But despite all the evidence, those who were there say there has been no real justice to atone for the massacre that happened in Cairo’s Rabaa al-Adawiya square a decade ago.
On August 14, 2013, Egyptian security services took up positions around the square where an estimated 85,000 people were protesting the political situation in the country.
The demonstrators were there because earlier in July, the Egyptian military had deposed the recently elected president, Mohammed Morsi, also a high-ranking member of the Islamist-political movement, the Muslim Brotherhood. In response, his supporters began to rally in different parts of the country.
According to reports from human rights organizations, almost immediately after telling the crowd in Rabaa to disperse, security forces began firing into the crowd. Although estimates vary, it is thought between 600 and over 1,000 people were killed that day.
Crime against humanity?
After interviewing more than 200 witnesses and compiling a 188-page report, Human Rights Watch said the action likely amounted to a crime against humanity. Other rights organizations have described it as one of the worst mass killings of demonstrators in modern history. It is also, they say, one of the most visually documented atrocities in modern history.
So why hasn’t anybody ever been held accountable?
The Egyptian government previously called the human rights organizations’ reports on the massacre “biased.” It has not responded to DW questions about whether there was a need for further investigation.
Egypt organized its own investigations into the massacre. One was by a fact-finding committee set up in late 2013, and another by the country’s National Council for Human Rights. Both reviews said protesters at Rabaa were at fault because many were armed, something eyewitnesses still dispute. Both conceded that security forces acted with excessive force but did not recommend any charges.
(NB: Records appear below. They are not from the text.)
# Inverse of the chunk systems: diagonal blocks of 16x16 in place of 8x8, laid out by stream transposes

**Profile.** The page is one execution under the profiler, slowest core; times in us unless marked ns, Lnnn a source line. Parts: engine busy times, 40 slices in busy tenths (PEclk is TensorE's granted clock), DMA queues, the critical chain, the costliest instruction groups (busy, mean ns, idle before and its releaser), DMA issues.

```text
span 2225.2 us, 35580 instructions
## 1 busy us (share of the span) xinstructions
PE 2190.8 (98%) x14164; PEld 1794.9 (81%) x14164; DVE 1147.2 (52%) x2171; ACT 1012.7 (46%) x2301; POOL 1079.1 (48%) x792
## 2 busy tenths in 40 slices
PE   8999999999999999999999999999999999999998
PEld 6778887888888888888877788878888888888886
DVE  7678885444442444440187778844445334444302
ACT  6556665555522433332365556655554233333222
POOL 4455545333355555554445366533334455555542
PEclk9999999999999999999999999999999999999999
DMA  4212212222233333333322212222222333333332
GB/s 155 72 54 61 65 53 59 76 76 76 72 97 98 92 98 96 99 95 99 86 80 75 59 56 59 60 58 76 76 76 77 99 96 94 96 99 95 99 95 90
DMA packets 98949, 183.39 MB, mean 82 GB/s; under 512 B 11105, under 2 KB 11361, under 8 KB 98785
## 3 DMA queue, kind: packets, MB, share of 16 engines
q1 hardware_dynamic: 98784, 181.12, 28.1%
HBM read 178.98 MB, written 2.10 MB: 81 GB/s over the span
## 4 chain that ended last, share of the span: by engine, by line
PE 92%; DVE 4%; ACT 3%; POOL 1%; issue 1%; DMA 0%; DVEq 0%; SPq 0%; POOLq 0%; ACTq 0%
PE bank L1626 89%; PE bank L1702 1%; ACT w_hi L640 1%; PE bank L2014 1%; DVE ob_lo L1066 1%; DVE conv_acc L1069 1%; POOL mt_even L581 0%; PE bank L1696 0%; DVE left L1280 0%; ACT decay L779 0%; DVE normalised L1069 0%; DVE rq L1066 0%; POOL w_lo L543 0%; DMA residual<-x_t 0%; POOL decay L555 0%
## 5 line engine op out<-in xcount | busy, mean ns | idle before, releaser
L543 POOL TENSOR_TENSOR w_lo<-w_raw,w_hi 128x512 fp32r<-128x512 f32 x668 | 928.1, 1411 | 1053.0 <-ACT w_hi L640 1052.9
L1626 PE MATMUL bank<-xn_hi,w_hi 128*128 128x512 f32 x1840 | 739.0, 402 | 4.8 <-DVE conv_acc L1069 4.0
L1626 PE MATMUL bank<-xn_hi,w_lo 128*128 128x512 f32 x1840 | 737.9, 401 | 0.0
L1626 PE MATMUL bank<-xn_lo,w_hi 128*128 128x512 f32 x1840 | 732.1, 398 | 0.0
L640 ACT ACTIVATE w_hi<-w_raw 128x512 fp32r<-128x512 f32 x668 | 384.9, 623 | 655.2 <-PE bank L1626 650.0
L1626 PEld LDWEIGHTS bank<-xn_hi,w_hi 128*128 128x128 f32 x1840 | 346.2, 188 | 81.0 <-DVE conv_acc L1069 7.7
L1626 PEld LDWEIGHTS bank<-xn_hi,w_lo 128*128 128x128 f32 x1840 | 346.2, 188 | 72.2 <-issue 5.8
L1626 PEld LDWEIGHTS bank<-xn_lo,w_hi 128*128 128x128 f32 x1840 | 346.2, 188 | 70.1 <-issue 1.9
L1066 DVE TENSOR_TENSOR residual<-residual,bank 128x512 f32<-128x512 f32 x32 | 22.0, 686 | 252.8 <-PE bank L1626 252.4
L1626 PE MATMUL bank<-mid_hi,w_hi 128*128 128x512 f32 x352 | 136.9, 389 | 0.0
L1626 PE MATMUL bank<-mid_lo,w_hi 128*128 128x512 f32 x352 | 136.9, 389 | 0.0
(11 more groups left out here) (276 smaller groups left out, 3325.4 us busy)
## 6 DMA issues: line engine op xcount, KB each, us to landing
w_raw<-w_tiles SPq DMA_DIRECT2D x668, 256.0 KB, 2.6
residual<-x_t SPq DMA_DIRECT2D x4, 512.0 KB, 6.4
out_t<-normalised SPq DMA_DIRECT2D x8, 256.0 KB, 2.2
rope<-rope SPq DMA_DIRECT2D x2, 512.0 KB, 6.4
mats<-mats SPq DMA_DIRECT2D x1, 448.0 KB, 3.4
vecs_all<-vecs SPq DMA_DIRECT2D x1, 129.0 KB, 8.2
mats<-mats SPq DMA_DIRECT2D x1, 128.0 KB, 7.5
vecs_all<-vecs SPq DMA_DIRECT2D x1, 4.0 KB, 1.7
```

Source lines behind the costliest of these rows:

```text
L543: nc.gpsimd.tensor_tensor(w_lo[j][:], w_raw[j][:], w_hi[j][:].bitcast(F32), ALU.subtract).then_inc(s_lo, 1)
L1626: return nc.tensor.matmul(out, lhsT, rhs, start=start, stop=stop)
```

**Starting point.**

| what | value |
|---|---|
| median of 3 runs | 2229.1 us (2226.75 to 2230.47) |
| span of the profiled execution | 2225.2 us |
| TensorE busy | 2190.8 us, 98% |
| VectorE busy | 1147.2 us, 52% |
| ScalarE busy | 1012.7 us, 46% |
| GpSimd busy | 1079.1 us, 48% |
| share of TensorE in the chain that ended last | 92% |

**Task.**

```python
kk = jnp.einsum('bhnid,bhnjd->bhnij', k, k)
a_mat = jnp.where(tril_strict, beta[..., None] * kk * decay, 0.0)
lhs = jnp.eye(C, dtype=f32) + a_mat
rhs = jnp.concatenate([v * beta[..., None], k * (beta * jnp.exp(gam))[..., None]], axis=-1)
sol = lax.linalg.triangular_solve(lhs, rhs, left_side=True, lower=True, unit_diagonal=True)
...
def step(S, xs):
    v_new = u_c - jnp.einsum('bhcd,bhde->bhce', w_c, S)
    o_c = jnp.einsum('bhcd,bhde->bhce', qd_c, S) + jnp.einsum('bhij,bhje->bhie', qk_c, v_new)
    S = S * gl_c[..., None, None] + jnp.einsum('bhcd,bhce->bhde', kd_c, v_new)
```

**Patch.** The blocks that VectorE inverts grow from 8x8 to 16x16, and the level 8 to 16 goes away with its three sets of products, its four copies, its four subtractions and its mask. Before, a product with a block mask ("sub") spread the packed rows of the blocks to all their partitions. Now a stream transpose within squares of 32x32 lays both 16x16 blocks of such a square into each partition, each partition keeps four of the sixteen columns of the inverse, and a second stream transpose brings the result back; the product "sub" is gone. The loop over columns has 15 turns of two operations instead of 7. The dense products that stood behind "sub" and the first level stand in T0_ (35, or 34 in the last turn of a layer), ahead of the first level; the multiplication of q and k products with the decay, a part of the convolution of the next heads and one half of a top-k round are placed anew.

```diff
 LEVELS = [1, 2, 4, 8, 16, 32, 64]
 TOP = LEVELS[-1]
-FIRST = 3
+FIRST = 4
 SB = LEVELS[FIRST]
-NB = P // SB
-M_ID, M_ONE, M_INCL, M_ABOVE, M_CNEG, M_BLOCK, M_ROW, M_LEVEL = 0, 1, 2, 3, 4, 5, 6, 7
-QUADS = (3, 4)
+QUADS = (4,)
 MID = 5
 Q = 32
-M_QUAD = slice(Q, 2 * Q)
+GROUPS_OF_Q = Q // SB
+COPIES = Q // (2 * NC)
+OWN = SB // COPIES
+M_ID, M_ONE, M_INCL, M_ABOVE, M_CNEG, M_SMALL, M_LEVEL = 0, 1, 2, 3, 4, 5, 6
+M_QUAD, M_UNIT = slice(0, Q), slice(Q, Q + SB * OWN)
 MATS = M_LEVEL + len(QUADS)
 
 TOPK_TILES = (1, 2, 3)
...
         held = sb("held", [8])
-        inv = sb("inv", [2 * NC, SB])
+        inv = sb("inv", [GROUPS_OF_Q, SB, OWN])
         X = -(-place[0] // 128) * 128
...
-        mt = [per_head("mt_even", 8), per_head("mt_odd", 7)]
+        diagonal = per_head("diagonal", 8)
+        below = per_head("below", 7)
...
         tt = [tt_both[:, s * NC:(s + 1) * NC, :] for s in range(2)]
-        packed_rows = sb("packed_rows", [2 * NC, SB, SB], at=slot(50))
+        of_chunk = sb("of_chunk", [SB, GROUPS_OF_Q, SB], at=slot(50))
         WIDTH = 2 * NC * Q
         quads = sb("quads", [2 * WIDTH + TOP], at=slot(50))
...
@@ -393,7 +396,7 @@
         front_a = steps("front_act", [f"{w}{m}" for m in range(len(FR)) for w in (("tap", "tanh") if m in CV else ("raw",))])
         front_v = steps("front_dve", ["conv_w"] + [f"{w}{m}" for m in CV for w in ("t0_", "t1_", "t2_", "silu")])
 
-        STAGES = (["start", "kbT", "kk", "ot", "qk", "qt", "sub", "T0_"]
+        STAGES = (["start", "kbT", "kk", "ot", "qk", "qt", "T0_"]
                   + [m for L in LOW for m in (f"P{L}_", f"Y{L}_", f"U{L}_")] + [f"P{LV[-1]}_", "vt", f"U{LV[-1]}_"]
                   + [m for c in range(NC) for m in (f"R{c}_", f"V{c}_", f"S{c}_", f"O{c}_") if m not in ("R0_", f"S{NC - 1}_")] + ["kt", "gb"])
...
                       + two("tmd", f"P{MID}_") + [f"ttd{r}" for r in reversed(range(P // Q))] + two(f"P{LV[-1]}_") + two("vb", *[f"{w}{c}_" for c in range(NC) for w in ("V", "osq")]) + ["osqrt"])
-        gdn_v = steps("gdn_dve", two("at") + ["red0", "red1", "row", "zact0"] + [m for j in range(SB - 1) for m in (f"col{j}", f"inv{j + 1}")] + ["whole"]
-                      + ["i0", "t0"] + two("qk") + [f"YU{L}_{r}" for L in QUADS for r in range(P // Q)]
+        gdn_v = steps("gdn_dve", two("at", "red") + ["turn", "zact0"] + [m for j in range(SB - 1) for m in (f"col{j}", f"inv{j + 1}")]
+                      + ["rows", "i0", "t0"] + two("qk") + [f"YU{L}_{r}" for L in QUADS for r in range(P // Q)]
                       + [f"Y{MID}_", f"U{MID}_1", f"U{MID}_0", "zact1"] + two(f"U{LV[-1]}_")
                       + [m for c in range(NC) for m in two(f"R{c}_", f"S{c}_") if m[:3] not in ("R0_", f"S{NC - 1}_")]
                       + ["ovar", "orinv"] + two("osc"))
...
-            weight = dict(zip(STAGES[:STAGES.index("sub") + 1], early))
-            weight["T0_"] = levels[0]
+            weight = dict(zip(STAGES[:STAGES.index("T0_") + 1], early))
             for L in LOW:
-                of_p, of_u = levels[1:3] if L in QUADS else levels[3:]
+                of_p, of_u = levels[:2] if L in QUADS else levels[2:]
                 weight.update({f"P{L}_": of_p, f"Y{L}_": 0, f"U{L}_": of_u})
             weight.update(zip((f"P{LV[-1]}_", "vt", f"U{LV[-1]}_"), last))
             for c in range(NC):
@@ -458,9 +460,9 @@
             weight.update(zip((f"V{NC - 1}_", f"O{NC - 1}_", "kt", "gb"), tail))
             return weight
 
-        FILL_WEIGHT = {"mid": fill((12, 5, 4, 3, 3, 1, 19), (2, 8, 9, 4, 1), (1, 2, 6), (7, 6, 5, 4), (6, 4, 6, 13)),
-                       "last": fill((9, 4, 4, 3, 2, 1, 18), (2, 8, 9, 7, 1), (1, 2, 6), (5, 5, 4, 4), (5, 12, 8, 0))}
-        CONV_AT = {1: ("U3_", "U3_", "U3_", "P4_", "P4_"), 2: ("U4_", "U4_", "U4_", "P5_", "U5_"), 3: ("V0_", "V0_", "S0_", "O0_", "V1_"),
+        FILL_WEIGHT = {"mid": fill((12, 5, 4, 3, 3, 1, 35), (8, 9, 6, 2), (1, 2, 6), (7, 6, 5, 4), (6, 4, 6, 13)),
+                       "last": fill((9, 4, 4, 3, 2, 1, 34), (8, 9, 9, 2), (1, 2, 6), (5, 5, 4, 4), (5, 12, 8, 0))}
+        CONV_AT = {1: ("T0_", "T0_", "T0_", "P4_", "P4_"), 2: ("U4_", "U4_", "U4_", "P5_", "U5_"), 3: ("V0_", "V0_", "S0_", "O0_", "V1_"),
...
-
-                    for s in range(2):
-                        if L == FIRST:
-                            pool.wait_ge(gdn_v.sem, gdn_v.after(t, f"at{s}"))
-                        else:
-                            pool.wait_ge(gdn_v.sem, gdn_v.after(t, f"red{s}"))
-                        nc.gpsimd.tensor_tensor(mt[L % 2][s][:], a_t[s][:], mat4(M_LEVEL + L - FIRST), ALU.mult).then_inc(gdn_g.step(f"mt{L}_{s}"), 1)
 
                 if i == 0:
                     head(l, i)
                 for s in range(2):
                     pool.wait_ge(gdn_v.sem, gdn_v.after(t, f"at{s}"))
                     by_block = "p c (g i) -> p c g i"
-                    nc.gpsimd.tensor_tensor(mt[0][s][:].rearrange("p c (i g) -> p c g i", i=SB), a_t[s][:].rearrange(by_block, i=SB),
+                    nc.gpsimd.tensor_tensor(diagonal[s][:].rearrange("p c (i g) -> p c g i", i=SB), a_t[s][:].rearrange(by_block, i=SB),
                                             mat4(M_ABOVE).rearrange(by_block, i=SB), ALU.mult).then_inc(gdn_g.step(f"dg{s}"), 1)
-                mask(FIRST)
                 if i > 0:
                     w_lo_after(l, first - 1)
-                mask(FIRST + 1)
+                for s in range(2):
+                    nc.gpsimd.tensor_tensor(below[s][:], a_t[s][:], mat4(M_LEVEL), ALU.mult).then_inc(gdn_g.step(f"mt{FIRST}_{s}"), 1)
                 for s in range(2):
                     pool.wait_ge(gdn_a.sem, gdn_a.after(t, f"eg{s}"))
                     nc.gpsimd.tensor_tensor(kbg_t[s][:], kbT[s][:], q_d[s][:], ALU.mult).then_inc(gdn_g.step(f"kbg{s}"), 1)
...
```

In 2018, Egypt’s parliament passed a bill granting judicial immunity to senior military leaders for acts they may have committed in the course of duty, from when the Egyptian constitution was suspended in July 2013 to when parliament was reconvened in 2016.
Then, in 2021, Egypt approved amendments to laws governing its own Supreme Constitutional Court or SCC. These amendments mean that if any international court or tribunal should one day find Egypt guilty of, say, crimes against humanity, and orders reparations, the decision would be passed back to the SCC. This local court would then decide whether the verdict was valid or not.
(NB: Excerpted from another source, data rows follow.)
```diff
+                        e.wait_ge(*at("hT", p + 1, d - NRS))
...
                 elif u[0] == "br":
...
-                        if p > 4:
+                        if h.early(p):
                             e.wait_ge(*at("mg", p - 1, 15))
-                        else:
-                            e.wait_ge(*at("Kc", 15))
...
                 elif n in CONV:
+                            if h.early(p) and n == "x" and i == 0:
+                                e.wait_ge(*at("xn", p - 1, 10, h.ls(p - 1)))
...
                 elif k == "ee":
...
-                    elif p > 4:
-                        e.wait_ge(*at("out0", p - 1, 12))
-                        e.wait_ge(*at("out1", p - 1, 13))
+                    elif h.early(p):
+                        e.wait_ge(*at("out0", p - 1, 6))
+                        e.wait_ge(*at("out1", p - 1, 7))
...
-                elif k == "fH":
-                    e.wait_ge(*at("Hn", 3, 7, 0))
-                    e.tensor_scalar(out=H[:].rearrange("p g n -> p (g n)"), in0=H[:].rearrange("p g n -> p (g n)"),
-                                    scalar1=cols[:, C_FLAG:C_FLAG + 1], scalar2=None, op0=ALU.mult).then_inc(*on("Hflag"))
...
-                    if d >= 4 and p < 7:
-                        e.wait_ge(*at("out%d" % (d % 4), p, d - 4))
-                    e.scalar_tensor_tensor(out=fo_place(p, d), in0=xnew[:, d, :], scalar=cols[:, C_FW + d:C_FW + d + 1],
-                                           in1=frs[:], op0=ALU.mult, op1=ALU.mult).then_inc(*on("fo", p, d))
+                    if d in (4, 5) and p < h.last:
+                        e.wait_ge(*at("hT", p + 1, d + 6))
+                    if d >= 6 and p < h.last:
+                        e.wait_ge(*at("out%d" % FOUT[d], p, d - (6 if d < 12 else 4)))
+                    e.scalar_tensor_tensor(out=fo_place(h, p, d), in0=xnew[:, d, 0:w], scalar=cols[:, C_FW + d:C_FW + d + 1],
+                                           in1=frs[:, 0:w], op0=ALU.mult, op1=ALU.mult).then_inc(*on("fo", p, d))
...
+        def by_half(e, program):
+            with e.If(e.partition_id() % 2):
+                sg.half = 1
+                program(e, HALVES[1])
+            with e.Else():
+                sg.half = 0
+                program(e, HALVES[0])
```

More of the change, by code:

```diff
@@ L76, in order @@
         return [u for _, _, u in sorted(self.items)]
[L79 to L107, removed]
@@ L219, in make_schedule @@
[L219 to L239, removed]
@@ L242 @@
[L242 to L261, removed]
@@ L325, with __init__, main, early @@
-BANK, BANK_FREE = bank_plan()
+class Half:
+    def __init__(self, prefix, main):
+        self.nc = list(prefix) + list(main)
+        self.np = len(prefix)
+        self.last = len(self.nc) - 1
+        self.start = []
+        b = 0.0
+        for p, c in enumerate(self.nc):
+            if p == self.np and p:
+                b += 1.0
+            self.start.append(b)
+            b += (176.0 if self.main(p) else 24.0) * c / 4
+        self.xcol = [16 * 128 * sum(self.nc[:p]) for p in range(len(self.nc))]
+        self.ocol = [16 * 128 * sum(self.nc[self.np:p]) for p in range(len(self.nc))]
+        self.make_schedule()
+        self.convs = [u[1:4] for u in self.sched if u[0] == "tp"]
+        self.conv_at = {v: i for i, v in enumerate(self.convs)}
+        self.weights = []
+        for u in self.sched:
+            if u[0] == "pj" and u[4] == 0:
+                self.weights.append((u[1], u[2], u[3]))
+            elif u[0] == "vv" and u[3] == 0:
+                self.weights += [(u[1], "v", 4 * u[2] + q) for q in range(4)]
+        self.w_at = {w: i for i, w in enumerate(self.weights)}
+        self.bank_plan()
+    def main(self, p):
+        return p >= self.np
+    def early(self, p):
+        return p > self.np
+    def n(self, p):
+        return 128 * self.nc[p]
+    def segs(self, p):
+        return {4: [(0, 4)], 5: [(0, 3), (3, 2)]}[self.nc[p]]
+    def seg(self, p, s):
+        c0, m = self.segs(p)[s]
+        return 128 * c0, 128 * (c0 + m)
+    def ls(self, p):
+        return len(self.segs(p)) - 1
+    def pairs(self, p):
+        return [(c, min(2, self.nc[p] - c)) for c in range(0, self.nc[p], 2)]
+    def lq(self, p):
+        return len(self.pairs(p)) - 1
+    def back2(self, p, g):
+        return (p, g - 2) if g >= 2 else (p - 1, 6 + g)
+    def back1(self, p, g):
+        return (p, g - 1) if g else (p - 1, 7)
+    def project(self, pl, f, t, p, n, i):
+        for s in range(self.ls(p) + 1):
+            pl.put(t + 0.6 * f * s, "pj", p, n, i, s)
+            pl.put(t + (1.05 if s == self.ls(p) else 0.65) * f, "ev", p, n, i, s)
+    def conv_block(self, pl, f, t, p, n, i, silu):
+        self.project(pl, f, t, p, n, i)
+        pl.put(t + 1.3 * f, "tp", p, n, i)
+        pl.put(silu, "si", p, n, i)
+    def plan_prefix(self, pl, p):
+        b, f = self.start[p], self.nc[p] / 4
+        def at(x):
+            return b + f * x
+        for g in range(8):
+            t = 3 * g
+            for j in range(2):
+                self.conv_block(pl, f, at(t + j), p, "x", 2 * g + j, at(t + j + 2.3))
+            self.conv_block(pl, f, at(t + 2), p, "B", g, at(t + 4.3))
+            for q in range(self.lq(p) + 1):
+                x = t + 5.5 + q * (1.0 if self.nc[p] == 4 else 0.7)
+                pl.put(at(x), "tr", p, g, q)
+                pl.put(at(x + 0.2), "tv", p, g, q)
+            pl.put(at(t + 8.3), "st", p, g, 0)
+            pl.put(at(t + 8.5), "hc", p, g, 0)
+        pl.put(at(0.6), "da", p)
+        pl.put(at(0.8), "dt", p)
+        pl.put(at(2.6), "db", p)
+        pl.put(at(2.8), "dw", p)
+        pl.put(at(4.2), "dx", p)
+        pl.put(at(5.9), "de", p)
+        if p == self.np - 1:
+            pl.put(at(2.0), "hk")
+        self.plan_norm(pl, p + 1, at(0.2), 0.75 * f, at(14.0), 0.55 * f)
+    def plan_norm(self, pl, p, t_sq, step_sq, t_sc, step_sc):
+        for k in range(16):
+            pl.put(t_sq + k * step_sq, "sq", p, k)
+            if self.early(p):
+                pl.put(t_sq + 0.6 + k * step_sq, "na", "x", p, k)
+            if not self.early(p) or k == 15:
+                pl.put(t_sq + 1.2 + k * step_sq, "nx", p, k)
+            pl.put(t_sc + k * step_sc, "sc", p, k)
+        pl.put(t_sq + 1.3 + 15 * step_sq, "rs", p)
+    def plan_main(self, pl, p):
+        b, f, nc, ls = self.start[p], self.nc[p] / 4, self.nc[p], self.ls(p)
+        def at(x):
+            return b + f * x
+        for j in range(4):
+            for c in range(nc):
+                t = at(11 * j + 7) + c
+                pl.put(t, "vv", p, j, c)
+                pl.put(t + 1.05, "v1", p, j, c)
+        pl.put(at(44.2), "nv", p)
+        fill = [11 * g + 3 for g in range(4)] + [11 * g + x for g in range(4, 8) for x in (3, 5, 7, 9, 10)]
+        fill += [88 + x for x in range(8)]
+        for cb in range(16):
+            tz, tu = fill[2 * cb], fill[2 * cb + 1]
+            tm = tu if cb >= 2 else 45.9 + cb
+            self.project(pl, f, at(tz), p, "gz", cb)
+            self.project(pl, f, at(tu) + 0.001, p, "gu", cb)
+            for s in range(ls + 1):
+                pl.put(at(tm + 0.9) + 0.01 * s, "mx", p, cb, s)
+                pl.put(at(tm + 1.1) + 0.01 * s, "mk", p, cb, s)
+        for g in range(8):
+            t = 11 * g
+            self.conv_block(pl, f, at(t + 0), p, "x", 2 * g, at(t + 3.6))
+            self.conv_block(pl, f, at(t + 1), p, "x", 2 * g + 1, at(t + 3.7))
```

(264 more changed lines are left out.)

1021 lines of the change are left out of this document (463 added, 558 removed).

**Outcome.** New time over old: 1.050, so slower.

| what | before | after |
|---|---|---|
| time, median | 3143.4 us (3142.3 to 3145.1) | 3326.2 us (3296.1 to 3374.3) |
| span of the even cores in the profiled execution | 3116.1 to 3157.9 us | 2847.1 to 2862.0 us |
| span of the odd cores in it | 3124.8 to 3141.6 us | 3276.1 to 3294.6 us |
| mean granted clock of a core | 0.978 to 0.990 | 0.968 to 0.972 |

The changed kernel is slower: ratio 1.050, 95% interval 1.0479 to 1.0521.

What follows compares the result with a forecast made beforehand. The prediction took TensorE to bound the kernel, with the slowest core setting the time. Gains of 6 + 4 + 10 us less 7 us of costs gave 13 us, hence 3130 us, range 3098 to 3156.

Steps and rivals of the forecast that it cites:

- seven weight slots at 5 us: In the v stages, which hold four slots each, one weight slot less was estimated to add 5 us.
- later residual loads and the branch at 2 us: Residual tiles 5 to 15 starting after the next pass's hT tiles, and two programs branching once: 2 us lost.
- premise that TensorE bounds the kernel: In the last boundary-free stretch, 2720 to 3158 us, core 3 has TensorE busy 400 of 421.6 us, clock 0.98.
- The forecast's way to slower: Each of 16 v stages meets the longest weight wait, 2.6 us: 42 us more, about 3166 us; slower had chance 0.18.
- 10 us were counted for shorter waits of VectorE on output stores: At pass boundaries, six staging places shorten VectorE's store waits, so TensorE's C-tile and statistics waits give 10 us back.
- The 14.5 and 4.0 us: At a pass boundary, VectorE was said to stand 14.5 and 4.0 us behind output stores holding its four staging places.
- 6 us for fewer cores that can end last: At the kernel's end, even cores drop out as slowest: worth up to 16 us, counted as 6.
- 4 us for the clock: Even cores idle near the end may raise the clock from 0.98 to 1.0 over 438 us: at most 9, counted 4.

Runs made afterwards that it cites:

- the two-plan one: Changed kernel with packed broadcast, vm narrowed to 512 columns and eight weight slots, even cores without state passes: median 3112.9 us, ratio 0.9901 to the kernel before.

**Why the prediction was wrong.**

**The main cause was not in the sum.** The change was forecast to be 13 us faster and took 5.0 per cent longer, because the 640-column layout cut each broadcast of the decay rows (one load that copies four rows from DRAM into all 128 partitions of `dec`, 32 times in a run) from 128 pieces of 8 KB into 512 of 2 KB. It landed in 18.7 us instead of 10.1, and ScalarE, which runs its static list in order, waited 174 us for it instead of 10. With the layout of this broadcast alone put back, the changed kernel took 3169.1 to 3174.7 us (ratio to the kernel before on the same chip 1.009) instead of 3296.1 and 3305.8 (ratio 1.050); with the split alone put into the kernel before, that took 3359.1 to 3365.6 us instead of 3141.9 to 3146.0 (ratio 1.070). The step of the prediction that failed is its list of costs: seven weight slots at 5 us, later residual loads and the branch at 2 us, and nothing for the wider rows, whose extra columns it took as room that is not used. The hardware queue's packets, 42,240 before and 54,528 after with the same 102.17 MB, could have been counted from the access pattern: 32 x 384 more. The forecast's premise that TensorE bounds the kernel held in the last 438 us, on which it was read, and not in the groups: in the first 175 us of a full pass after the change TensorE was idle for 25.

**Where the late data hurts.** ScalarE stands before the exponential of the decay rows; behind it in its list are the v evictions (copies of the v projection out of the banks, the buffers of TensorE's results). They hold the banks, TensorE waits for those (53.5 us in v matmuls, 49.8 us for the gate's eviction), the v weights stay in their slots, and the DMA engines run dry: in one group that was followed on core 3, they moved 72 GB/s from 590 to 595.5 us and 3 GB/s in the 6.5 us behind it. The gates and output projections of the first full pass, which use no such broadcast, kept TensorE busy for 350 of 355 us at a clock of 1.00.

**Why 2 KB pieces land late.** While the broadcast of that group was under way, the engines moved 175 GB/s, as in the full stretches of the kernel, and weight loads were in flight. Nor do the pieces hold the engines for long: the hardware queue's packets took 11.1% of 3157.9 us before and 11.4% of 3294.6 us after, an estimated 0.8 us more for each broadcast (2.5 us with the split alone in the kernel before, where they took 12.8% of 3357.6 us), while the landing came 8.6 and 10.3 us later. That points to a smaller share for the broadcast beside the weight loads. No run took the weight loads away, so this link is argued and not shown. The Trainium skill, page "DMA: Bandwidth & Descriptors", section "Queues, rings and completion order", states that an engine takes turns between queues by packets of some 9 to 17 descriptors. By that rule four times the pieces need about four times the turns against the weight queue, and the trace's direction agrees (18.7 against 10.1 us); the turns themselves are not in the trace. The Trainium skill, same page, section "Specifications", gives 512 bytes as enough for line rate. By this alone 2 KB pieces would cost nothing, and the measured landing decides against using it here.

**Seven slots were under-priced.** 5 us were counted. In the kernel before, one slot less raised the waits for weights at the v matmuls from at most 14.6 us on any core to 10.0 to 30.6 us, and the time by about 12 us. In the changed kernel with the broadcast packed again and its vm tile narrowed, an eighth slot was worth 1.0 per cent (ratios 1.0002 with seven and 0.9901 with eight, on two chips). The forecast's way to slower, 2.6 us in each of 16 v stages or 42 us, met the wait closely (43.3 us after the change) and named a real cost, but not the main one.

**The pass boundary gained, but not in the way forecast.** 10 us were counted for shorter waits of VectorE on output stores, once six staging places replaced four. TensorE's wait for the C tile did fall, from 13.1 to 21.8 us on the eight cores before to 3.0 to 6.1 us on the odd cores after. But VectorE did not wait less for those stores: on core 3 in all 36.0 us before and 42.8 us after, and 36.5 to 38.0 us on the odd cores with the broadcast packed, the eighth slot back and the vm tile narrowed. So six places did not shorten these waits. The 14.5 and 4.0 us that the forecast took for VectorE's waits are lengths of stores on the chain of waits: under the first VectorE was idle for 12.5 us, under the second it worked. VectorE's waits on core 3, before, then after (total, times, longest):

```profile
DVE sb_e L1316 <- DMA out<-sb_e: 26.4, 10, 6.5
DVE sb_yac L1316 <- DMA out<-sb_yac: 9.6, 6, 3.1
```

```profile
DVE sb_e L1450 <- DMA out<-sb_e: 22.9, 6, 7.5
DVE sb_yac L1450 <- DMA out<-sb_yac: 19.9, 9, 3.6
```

“[The amendments] send a clear message,” lawyer Mai El-Sadany wrote in a 2021 post for Carnegie Endowment. “To those inside the country … [they] signal that those committing violations may continue to do so while enjoying protection domestically. To the global community, Egyptian authorities are challenging the international system.”
Seeking justice outside Egypt
As a result, the search for justice has moved into the international arena for the past decade. But even then, there hasn’t been much success.
Human rights organizations have called on the United Nations Human Rights Committee to investigate the massacre but it has so far chosen not to. Egypt has not fully acceded to the African Court on Human and Peoples’ Rights, a judicial arm of the African Union. Nor is it a member of the International Criminal Court.
In 2014, Egyptian lawyers and the Freedom and Justice Party, to which deposed President Morsi belongs, asked the ICC to investigate alleged crimes against humanity at Rabaa. But the ICC turned them down, saying that those requesting the investigation were not legitimate representatives of the Egyptian government.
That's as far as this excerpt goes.